:: EXERCISE REQUIREMENTS ::
Take every line containing "factors" out of the records.

:: GIVEN ENTRIES ::
══════
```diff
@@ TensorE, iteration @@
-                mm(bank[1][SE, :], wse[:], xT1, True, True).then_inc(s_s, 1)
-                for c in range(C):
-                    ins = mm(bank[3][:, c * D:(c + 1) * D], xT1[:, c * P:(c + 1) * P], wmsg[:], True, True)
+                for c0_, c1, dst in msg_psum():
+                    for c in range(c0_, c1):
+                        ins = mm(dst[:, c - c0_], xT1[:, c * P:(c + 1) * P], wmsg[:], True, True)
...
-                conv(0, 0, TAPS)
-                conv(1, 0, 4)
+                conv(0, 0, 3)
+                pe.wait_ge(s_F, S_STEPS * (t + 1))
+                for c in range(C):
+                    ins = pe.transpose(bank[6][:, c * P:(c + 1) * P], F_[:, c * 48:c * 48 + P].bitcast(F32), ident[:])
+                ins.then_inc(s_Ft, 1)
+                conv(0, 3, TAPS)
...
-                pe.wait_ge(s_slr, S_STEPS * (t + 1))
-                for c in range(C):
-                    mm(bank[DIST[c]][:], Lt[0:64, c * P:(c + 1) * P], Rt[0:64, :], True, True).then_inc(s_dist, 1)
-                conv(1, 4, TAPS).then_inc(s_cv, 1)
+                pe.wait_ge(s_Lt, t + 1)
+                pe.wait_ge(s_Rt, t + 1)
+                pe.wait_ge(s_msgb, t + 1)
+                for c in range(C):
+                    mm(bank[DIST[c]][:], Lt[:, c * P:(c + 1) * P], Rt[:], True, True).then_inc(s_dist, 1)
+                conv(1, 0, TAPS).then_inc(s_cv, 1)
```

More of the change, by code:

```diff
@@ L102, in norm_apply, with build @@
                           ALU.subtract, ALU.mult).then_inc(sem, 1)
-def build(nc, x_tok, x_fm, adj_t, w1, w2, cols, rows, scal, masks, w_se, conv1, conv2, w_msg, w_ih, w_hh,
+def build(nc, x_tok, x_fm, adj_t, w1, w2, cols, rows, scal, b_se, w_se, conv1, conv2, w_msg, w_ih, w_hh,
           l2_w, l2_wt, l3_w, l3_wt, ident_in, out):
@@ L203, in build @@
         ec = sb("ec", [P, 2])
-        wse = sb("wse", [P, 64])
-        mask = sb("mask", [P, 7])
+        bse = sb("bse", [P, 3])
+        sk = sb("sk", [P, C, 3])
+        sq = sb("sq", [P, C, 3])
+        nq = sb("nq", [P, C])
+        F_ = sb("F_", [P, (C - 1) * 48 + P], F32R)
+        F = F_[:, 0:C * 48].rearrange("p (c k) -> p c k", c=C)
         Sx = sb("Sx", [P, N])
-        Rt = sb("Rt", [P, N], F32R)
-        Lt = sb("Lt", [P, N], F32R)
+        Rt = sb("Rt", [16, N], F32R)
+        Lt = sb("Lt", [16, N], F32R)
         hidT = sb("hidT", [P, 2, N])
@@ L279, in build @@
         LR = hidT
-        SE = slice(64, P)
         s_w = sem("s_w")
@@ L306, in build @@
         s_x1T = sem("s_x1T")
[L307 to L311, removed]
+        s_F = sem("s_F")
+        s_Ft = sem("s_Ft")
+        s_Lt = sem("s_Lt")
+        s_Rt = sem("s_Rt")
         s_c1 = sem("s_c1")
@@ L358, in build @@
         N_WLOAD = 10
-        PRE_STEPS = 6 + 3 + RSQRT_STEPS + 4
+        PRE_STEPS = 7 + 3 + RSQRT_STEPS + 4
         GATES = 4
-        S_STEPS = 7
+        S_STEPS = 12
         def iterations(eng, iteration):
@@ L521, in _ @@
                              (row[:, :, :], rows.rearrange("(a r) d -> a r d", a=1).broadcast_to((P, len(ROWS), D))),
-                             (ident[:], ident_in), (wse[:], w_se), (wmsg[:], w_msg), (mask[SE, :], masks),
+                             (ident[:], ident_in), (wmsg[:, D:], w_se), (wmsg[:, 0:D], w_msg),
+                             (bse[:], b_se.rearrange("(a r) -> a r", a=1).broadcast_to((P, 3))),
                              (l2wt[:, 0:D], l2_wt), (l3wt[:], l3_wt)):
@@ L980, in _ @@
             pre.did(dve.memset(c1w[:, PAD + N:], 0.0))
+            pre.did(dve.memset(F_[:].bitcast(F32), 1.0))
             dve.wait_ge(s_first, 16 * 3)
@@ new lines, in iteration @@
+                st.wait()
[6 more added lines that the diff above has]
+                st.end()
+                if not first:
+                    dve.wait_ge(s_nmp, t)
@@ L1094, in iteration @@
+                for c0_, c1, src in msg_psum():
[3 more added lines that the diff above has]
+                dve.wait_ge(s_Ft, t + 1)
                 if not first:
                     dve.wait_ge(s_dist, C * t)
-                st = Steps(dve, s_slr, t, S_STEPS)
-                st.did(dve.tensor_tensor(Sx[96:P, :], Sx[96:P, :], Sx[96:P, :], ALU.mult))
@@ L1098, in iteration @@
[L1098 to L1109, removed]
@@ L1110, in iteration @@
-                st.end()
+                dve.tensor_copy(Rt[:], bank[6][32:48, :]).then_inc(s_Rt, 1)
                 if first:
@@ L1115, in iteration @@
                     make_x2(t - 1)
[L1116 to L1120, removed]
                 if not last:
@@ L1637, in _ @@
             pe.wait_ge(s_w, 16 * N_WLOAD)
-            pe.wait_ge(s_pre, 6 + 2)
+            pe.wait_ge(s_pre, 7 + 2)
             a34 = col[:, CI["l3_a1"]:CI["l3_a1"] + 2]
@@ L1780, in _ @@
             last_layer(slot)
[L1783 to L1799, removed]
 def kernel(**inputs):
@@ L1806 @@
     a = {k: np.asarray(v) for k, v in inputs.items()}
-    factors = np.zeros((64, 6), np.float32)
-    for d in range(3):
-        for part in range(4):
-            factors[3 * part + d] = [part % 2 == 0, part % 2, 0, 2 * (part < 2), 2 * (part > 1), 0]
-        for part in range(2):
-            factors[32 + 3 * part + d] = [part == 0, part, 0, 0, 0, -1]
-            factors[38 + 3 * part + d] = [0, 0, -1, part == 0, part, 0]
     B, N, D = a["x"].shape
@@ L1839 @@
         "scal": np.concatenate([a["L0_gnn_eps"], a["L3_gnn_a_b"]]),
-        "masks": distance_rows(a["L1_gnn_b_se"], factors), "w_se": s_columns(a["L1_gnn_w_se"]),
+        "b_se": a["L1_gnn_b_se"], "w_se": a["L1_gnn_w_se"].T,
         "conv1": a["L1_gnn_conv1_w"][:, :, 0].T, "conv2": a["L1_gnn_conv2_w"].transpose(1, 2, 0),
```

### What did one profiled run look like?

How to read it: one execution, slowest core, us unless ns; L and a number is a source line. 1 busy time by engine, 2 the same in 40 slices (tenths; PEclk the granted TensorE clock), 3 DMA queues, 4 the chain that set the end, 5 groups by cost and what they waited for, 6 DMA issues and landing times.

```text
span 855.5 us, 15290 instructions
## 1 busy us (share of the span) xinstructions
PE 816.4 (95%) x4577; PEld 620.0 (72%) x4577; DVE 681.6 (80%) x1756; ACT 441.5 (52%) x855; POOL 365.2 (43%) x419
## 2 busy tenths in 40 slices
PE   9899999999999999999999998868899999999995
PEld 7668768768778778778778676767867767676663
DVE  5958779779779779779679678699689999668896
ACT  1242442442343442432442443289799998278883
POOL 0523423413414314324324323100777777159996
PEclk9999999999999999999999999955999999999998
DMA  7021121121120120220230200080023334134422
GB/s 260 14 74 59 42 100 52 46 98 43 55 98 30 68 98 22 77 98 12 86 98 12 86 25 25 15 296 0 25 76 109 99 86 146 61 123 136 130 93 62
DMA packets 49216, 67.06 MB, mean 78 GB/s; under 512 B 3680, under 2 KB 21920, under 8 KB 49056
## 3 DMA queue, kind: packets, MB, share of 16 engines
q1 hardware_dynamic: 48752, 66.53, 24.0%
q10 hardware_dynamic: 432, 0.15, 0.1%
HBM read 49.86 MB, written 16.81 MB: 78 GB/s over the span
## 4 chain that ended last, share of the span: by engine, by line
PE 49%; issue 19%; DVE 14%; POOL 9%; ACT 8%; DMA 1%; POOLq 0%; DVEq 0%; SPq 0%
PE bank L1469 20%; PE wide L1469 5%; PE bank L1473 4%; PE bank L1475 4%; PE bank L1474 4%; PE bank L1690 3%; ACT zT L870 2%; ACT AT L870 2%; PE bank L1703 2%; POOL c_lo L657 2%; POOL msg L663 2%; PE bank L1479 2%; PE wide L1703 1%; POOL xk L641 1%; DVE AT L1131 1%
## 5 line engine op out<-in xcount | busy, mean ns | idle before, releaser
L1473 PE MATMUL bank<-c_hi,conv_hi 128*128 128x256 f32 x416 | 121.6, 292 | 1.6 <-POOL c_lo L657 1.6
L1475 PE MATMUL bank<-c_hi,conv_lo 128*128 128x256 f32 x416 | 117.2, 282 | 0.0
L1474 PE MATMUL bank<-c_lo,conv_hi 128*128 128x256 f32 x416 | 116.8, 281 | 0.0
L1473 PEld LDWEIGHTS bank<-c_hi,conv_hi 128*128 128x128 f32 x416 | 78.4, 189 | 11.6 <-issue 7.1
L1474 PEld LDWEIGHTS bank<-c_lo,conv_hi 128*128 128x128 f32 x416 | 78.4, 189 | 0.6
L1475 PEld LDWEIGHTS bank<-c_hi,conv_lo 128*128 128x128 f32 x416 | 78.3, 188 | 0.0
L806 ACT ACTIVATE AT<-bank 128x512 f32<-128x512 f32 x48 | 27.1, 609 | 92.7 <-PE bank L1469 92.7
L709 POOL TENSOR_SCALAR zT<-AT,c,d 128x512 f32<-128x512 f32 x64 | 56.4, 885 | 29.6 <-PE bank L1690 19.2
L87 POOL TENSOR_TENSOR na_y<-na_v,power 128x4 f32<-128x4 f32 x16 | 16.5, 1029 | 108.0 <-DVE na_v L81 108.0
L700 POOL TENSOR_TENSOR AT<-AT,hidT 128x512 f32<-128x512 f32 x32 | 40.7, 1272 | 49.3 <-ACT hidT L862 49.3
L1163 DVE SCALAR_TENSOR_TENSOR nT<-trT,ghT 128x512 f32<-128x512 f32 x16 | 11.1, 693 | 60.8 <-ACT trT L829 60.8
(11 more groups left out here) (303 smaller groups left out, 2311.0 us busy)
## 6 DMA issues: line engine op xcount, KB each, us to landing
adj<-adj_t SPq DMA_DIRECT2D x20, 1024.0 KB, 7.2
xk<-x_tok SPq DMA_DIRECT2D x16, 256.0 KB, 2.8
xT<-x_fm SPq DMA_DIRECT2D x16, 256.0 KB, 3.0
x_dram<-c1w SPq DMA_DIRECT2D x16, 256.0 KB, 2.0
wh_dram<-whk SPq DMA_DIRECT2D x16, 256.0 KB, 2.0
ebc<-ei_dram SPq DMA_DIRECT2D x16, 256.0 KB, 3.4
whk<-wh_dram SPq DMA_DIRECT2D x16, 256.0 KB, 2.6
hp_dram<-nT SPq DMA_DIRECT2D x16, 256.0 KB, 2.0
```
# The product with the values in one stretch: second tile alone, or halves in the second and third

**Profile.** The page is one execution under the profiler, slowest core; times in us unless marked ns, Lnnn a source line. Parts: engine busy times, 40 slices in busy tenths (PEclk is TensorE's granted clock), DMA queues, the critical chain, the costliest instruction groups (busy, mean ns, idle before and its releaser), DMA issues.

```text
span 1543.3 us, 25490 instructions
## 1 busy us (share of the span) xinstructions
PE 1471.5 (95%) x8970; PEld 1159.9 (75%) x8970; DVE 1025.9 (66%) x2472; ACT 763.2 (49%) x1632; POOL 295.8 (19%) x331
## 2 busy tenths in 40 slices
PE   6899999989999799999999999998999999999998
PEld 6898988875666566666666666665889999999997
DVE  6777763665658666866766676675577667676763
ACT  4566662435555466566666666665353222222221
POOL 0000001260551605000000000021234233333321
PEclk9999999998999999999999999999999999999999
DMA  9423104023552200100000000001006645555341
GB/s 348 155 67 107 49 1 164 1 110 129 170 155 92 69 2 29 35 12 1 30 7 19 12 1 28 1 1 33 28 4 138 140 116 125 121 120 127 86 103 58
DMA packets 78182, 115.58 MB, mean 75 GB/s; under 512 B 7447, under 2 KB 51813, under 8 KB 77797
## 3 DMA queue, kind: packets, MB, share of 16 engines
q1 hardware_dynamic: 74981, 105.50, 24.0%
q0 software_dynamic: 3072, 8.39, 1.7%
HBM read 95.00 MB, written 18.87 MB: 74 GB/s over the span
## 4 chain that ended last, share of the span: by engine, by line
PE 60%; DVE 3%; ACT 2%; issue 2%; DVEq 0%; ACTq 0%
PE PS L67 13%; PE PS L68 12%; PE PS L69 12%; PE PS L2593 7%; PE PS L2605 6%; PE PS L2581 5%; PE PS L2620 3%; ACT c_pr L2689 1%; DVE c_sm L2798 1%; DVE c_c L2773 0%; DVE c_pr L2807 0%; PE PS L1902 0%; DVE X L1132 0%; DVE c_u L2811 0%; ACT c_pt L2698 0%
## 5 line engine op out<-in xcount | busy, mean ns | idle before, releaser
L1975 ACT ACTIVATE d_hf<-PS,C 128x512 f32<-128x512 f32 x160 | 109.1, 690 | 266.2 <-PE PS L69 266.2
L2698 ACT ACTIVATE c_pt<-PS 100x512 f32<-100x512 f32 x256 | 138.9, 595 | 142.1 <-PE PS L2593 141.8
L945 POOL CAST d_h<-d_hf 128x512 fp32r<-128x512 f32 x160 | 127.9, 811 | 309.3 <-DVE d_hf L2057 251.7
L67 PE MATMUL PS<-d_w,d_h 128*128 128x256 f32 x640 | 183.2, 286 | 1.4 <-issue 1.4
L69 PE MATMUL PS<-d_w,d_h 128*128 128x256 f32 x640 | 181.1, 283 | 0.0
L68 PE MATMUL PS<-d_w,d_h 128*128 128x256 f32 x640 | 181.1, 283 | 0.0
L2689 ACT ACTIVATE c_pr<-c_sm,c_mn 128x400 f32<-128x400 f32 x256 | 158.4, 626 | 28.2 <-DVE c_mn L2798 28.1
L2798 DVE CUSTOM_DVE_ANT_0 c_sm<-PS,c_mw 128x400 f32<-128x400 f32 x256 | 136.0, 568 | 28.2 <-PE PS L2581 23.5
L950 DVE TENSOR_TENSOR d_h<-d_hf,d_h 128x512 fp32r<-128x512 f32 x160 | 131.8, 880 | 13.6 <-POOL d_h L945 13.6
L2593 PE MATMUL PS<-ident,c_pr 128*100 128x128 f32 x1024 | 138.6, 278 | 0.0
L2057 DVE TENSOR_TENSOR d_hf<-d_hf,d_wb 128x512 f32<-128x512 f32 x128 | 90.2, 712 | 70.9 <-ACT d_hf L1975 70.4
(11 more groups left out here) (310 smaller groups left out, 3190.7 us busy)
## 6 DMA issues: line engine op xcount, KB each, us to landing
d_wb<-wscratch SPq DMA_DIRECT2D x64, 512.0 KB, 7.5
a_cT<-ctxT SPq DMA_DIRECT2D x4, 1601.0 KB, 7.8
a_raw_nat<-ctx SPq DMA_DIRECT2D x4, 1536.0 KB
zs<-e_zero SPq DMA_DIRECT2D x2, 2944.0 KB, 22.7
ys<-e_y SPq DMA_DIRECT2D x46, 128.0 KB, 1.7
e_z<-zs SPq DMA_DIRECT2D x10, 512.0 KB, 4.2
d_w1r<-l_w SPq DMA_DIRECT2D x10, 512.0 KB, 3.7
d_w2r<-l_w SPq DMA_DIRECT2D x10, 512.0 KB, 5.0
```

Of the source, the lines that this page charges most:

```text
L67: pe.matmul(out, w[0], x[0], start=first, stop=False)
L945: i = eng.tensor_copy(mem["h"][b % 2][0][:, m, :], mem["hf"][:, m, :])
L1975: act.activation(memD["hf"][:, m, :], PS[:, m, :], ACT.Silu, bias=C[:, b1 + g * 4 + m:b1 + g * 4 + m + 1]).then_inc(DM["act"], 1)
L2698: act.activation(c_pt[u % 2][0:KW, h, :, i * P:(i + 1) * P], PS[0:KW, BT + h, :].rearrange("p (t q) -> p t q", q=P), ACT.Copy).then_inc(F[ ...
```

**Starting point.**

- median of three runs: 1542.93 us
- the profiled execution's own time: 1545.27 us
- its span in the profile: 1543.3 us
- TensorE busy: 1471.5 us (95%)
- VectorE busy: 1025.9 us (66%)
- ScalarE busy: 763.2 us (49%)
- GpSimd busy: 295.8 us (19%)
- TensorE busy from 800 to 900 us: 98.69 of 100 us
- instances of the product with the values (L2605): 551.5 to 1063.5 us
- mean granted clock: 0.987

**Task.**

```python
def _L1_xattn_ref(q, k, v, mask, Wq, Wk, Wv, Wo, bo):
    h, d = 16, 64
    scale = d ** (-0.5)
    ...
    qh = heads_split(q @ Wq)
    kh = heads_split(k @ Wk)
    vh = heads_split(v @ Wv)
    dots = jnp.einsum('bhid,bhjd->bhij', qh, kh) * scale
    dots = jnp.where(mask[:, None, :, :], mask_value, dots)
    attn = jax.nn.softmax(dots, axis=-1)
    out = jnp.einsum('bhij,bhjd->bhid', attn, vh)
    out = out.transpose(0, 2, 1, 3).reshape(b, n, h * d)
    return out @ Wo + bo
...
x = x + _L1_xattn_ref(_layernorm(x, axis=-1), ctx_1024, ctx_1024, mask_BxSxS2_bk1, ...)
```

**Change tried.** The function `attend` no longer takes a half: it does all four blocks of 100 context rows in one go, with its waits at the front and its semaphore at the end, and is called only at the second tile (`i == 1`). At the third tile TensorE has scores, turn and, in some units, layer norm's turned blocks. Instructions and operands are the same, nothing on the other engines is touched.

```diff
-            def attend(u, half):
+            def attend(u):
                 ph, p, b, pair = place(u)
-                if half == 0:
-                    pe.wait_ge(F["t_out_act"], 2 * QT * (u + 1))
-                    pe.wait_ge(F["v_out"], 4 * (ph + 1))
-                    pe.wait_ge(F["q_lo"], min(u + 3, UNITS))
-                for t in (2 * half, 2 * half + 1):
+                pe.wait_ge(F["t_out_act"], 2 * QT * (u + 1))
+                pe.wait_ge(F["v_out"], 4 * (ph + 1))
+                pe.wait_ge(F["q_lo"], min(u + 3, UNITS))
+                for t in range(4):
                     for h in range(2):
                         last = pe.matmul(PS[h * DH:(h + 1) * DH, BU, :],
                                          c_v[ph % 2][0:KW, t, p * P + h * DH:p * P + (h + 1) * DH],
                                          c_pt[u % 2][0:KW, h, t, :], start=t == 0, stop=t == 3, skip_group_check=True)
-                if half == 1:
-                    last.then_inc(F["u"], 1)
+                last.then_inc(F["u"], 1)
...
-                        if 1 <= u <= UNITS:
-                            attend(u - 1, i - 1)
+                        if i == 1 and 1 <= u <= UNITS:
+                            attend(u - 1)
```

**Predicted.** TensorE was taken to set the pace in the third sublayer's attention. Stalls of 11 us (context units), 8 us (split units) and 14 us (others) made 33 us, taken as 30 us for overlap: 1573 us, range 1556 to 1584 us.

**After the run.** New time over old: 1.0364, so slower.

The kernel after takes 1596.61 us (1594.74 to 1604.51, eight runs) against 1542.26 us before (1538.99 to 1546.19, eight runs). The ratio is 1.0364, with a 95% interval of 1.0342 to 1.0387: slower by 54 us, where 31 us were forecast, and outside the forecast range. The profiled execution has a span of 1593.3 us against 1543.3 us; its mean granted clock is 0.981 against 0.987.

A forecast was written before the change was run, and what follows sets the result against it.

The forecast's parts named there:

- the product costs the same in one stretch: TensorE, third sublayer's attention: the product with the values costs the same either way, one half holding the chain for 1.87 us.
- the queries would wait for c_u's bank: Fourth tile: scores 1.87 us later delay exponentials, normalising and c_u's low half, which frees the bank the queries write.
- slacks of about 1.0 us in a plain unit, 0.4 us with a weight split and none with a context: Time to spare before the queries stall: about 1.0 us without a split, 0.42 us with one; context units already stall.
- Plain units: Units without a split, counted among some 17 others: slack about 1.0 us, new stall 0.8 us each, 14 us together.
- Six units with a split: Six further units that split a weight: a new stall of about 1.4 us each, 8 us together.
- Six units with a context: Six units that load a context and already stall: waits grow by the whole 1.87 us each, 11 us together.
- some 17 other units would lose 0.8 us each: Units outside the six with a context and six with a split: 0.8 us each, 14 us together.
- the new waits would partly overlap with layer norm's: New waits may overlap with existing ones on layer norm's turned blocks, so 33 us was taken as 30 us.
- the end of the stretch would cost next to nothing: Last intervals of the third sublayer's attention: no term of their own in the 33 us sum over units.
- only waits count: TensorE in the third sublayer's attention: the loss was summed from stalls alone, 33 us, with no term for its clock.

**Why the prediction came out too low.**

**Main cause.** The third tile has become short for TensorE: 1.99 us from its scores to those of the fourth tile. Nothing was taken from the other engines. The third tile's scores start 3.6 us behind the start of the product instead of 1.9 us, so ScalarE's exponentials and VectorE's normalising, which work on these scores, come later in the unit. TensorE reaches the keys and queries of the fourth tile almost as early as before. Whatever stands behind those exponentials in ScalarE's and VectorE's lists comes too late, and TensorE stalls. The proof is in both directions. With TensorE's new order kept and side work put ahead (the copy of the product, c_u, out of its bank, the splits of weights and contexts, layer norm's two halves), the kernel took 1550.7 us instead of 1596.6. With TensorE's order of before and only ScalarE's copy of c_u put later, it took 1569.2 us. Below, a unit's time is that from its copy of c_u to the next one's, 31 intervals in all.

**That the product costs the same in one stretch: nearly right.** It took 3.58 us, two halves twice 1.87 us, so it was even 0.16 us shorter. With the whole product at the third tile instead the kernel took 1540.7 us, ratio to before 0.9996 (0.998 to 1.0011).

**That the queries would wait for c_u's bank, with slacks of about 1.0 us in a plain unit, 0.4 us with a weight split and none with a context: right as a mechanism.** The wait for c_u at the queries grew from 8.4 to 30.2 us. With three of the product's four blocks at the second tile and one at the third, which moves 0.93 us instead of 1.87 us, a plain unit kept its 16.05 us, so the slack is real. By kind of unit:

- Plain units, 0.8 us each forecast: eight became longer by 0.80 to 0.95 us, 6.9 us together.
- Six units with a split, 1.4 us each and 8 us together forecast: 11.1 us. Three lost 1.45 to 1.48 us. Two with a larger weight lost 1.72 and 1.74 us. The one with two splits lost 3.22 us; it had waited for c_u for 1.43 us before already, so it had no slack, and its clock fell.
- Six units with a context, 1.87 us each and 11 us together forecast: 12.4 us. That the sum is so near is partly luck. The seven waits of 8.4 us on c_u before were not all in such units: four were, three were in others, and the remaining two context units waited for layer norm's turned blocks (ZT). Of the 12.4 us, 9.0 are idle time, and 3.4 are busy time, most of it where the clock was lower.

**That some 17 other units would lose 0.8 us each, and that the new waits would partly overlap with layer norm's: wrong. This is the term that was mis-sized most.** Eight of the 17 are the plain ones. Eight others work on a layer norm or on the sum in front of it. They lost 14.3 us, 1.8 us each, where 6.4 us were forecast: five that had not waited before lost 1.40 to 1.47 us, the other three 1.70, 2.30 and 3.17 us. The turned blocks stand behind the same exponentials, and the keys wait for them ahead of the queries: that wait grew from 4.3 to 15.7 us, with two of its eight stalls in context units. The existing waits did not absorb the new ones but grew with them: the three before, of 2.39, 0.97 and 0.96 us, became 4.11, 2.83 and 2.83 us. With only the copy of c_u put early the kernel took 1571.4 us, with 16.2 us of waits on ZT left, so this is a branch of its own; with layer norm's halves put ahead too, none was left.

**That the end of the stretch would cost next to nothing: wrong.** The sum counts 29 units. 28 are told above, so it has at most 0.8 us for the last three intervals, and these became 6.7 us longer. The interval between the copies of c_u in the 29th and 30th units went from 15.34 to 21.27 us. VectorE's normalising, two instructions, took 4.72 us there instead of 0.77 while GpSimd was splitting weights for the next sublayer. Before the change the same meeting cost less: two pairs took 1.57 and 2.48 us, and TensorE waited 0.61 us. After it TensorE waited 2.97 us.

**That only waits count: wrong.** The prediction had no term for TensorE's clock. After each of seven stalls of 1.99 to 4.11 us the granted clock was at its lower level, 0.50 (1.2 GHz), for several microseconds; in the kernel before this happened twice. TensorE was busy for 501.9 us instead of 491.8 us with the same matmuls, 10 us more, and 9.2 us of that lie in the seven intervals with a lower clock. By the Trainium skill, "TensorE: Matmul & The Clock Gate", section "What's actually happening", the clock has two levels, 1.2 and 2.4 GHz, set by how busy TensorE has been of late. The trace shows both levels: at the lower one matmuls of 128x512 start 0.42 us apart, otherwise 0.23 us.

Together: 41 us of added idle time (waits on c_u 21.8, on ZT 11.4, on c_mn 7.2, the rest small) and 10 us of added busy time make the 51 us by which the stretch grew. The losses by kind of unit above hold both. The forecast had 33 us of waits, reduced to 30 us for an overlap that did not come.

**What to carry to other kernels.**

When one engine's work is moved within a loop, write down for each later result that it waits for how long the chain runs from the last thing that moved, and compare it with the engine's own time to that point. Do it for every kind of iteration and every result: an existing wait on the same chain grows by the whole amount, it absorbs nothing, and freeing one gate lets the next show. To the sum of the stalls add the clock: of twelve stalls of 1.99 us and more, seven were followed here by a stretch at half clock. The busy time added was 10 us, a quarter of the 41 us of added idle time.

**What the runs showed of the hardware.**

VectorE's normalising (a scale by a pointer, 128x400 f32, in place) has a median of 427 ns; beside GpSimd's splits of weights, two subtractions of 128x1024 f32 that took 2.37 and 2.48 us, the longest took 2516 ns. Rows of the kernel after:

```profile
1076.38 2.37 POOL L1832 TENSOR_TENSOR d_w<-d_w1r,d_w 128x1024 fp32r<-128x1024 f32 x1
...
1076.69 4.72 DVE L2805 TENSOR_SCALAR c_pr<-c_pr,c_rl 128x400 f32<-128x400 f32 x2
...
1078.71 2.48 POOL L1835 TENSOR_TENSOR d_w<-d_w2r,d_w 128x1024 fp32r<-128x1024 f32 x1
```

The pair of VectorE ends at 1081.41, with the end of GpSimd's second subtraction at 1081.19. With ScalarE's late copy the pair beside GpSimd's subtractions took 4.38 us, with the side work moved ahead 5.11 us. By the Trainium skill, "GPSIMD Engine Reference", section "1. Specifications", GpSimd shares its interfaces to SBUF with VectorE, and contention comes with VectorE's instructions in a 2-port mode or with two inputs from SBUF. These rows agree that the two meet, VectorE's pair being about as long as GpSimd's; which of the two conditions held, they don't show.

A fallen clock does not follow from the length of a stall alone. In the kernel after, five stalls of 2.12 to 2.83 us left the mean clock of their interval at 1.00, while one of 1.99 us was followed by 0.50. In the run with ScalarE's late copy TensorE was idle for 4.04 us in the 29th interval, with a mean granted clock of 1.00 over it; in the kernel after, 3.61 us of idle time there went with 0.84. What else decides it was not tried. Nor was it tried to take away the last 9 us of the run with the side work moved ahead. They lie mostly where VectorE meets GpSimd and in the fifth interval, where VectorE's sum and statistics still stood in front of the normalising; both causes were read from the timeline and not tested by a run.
══════
:: TASK OUTPUT ::
-    factors = np.zeros((64, 6), np.float32)
-            factors[3 * part + d] = [part % 2 == 0, part % 2, 0, 2 * (part < 2), 2 * (part > 1), 0]
-            factors[32 + 3 * part + d] = [part == 0, part, 0, 0, 0, -1]
-            factors[38 + 3 * part + d] = [0, 0, -1, part == 0, part, 0]
-        "masks": distance_rows(a["L1_gnn_b_se"], factors), "w_se": s_columns(a["L1_gnn_w_se"]),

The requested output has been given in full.